I'm relying on Value, Price, and Profit (K. Marx). It doesn't seem false to me. Granted, production has changed since Marx's work was written. Automation (computers, robots) have greatly reduced the amount of labor required to create wealth. A great deal of wealth is produced by the manipulation of currencies, stocks, bonds, etc. -- which went on in KM's day too, but it was more localized, wasn't instantaneous (programmed buying and selling several times a second) and it wasn't globalized on line, as it is now. Wealth from finance, which isn't very closely linked to any actual physical process, is a primary source of wealth for the 1%, as Piketty showed (haven't read him, either -- just about his book).
Still, outside of the automated factory, or the automated egg laying operation, labor is still required to produce wealth; it doesn't appear without labor being applied to material. The share of the value that labor receives is still smaller than the share of the value (wealth) created.
What is wrong with that understanding?
However, if you take the labor theory of value as a loose guide about how society organizes production, the way many Marxists do nowadays, then yeah I suppose it still has some merit.
I believe you and I are largely on the same page, but in terms of Marxist economics, one thing that bothers me about this remark is that Marx is pretty clear that real wealth (i.e. surplus value as profit) cannot be created through the mere circulation of capital and, arguably, manipulation of financial instruments is precisely and only that. It's clear that the illusion of wealth can be created in this way, but illusions that are in the end exposed for what they are (and when they are exposed, they manifest in one form of economic crisis).
Agreed, and I'm guilty of being one of the people that tend to compartmentalise Marx's economics from the rest of his theorizing. I happen to think that you can drop the historical materialism (particularly the materialism part) and retain the economic part without contradiction, although I could always be wrong about that.
The transformation problem has a number of different attempted solutions - Kliman's is the one I'm inclined to go for, if only because it seems to involve the most sympathetic reading of Marx's economic theory. There are of course, as you point out, problems with measuring the role of labour in the production process, particularly when the notion of labour in use is that of socially productive labour (and so no straightforward count of hours or calories expended is going to do the job).
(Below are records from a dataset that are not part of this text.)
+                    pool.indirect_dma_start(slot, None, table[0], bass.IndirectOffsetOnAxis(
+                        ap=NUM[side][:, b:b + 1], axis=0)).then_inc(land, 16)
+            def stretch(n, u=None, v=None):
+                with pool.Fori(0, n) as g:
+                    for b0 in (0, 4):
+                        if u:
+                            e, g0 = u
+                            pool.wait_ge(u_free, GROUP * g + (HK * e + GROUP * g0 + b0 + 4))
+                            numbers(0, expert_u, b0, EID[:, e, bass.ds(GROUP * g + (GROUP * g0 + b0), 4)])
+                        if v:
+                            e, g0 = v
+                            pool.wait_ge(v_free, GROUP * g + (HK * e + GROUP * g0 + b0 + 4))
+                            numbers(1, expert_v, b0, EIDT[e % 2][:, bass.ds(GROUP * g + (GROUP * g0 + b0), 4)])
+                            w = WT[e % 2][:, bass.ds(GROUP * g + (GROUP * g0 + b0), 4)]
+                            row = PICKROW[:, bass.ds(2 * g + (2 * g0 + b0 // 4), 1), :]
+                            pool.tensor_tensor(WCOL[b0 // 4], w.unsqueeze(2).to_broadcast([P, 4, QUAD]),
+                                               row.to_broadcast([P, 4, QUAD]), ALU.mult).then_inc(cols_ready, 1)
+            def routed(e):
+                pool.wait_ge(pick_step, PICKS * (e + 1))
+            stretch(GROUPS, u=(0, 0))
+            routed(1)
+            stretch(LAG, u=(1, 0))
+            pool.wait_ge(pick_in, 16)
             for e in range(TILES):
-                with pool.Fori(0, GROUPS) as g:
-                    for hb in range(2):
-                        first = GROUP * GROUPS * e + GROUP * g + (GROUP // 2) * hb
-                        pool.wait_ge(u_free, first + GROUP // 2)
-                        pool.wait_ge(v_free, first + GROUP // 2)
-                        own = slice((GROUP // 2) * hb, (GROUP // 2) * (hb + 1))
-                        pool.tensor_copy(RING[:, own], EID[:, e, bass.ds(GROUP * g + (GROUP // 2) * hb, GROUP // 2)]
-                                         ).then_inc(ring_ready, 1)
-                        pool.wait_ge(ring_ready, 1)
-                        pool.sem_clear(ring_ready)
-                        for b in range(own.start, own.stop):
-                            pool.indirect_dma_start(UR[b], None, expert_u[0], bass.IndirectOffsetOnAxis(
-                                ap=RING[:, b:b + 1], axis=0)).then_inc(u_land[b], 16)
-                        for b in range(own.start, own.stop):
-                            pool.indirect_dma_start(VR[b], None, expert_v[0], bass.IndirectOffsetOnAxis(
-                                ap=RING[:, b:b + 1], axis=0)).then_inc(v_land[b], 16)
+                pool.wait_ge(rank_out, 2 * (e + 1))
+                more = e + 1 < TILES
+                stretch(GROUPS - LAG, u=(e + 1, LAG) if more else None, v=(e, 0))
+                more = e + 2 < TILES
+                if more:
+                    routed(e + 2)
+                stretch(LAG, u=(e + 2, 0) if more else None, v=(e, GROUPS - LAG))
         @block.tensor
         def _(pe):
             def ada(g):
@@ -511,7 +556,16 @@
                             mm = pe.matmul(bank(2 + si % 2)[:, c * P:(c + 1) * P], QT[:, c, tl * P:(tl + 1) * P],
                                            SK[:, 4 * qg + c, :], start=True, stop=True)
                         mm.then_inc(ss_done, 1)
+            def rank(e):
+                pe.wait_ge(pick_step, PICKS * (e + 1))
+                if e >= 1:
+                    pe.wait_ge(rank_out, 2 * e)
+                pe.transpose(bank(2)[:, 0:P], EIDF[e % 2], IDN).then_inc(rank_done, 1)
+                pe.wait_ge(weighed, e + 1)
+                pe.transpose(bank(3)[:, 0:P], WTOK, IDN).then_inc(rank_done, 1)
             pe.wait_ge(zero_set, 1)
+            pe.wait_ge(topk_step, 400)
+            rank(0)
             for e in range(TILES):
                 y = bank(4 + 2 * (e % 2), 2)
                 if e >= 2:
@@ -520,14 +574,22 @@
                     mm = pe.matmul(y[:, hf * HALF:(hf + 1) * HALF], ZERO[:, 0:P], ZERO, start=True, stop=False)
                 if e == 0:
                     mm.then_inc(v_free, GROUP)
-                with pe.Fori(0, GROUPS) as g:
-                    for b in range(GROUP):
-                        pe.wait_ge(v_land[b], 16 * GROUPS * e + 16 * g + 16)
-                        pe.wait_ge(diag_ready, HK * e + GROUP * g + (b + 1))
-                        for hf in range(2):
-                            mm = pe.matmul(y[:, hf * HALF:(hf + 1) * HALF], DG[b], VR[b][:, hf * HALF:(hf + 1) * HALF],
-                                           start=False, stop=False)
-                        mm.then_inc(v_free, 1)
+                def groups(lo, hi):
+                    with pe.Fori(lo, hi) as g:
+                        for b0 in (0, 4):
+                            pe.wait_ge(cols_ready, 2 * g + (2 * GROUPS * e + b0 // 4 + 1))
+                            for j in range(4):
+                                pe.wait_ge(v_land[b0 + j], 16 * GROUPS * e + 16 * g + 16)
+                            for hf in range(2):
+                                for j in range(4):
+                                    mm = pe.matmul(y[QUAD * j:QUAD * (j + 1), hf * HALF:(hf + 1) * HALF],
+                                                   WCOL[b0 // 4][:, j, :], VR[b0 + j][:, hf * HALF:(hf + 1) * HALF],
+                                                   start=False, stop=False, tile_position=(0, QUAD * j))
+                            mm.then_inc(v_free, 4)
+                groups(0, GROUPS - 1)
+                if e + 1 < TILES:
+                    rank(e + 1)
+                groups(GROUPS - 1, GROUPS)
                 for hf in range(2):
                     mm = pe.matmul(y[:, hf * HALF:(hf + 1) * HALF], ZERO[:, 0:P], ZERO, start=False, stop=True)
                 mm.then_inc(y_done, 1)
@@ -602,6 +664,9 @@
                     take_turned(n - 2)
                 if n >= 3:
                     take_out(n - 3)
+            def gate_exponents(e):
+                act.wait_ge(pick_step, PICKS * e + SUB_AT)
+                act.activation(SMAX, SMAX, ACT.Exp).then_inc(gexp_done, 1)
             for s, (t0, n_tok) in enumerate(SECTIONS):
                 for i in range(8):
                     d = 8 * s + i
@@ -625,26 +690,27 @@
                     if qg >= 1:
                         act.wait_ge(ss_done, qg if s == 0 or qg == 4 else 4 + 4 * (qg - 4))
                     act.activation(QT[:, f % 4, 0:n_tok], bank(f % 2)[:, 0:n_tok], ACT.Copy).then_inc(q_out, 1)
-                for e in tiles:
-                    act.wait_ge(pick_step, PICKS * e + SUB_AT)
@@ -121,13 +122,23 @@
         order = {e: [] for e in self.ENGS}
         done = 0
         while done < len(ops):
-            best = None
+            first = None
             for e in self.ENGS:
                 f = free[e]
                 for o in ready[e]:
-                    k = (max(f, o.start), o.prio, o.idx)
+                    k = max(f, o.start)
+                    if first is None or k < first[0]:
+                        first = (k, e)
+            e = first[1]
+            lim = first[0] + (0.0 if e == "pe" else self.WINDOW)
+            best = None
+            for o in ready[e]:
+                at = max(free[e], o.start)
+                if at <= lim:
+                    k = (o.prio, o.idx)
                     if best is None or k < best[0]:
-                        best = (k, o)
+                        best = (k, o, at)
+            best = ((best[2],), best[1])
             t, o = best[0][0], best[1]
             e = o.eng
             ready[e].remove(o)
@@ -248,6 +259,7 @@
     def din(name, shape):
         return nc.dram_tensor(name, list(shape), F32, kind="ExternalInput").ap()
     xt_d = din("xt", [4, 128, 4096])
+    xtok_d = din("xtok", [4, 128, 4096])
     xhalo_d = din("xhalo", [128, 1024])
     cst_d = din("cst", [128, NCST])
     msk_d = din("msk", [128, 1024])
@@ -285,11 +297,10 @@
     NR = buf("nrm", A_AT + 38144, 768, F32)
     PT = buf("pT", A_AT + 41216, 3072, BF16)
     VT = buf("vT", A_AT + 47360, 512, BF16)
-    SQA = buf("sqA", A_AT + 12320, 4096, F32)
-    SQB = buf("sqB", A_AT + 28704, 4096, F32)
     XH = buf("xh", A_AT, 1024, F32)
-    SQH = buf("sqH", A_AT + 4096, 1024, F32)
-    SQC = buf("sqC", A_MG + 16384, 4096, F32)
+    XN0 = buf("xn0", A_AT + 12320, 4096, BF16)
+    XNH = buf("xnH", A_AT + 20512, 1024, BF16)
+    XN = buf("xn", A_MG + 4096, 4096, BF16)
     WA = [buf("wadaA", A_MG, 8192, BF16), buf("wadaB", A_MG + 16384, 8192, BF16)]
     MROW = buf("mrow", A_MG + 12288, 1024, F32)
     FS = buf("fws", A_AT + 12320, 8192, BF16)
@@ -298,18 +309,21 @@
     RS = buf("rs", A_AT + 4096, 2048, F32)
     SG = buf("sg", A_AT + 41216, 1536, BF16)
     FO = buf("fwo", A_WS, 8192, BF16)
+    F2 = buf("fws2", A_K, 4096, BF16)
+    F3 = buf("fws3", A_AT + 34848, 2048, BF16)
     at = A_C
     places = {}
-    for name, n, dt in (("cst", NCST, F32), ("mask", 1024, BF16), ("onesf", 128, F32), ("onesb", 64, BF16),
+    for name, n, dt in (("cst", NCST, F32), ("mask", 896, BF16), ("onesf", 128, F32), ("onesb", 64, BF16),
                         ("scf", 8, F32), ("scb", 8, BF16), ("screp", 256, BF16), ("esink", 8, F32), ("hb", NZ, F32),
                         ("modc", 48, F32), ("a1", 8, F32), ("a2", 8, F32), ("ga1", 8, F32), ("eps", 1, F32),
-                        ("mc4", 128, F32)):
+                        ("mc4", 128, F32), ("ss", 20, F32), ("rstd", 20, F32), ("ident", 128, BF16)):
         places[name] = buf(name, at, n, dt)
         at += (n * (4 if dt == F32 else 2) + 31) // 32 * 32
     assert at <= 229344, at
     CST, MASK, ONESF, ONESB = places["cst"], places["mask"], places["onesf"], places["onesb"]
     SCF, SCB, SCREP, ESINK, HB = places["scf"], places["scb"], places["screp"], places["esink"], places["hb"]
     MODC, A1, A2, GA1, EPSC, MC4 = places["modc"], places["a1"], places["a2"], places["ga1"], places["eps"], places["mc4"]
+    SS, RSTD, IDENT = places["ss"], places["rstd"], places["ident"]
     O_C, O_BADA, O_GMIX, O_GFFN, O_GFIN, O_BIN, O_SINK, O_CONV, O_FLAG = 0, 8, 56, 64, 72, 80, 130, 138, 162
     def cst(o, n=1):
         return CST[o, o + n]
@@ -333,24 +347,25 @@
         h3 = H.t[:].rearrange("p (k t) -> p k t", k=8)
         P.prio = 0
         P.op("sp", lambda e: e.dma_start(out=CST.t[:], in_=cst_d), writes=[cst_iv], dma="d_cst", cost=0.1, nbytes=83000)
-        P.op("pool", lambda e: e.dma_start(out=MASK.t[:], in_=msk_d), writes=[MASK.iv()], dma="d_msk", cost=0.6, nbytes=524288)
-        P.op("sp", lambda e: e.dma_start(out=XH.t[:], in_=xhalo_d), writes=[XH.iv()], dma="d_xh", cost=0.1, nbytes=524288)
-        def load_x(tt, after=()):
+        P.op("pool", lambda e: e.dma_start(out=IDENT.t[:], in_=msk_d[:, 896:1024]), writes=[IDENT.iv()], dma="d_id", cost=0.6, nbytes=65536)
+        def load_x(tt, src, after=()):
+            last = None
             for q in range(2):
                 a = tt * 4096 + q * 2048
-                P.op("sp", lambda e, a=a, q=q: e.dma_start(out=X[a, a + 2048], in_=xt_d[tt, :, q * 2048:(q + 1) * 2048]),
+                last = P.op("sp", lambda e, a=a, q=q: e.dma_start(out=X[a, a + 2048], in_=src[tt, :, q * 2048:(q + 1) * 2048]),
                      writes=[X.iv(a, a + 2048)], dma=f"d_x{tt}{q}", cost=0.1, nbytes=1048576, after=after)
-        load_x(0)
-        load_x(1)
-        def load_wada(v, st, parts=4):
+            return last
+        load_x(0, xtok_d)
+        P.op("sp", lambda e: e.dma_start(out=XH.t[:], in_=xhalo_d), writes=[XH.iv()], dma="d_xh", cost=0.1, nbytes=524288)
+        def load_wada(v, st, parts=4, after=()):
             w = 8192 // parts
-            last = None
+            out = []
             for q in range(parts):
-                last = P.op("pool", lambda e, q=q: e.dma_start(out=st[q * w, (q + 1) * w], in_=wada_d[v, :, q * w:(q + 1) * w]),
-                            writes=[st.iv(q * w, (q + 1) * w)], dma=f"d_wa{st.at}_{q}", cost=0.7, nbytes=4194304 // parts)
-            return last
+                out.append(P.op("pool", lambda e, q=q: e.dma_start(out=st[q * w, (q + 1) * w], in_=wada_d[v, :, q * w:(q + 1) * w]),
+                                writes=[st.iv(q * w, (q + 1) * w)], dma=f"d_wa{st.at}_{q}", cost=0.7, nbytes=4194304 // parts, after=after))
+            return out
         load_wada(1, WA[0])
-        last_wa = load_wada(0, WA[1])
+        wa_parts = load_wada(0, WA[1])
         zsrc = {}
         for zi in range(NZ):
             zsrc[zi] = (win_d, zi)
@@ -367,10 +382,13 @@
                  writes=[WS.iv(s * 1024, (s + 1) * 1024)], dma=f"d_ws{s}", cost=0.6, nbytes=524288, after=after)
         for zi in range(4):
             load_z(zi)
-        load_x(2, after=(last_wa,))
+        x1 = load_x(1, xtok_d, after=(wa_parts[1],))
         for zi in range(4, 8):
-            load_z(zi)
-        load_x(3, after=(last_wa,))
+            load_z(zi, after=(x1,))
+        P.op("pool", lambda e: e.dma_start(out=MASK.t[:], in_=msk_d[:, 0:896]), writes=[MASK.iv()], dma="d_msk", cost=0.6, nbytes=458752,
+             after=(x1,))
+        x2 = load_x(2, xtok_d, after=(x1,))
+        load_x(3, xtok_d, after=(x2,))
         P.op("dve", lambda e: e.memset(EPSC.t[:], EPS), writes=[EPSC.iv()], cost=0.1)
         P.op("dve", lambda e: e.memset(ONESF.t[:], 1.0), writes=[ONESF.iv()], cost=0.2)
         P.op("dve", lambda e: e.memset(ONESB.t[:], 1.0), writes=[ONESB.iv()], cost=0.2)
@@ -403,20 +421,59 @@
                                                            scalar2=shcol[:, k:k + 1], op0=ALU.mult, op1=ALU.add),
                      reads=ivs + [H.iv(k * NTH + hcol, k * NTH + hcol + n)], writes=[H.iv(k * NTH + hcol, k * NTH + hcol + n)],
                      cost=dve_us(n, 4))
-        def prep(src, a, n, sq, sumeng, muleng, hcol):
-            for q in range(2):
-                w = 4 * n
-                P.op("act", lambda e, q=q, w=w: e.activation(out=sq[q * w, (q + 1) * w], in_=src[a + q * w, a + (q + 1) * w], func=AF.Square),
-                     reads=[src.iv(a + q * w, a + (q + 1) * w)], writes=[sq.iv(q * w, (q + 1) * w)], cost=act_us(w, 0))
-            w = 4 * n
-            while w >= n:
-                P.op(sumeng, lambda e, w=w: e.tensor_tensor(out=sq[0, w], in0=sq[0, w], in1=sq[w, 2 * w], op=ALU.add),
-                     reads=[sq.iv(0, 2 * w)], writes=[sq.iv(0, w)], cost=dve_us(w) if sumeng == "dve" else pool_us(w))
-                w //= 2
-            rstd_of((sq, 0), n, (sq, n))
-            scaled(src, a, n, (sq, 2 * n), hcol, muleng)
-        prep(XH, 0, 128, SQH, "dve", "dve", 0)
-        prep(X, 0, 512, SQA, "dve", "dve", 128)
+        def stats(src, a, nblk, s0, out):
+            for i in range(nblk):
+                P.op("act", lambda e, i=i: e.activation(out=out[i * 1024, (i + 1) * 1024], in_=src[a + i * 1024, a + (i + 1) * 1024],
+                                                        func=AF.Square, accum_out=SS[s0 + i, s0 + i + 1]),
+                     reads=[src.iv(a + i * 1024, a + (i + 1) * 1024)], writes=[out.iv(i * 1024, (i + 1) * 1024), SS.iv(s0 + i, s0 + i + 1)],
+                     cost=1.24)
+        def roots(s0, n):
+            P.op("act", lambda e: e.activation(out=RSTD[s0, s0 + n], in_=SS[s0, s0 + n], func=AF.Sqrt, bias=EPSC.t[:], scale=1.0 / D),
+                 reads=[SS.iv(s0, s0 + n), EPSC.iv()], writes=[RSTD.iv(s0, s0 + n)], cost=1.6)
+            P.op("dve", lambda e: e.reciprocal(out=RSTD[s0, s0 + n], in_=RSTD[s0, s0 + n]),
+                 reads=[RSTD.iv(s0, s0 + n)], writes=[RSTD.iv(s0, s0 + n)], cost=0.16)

However, these are problems that seem in principle manageable.
As for the labour theory of value (as understood by contemporary Marxist economists) being determinisitic, the evidence for it is statistical, so it seems to be regarded as a stochastic theory rather than a strictly deterministic one.
I think LD Saunders was more having a dig at me, not you - but perhaps you just meant people like you who (I assume) hold some form or another of the labour theory of value.
For Marxists who try to eliminate the labour theory of value, apparently it is still a fairly active controversy
https://paulcockshott.wordpress.com/2018/04/05/did-marx-have-a-labour-theory-of-value/
Like the blogger there, I don't really see how Marx makes sense without some form of LTV, but always worth keeping an open mind.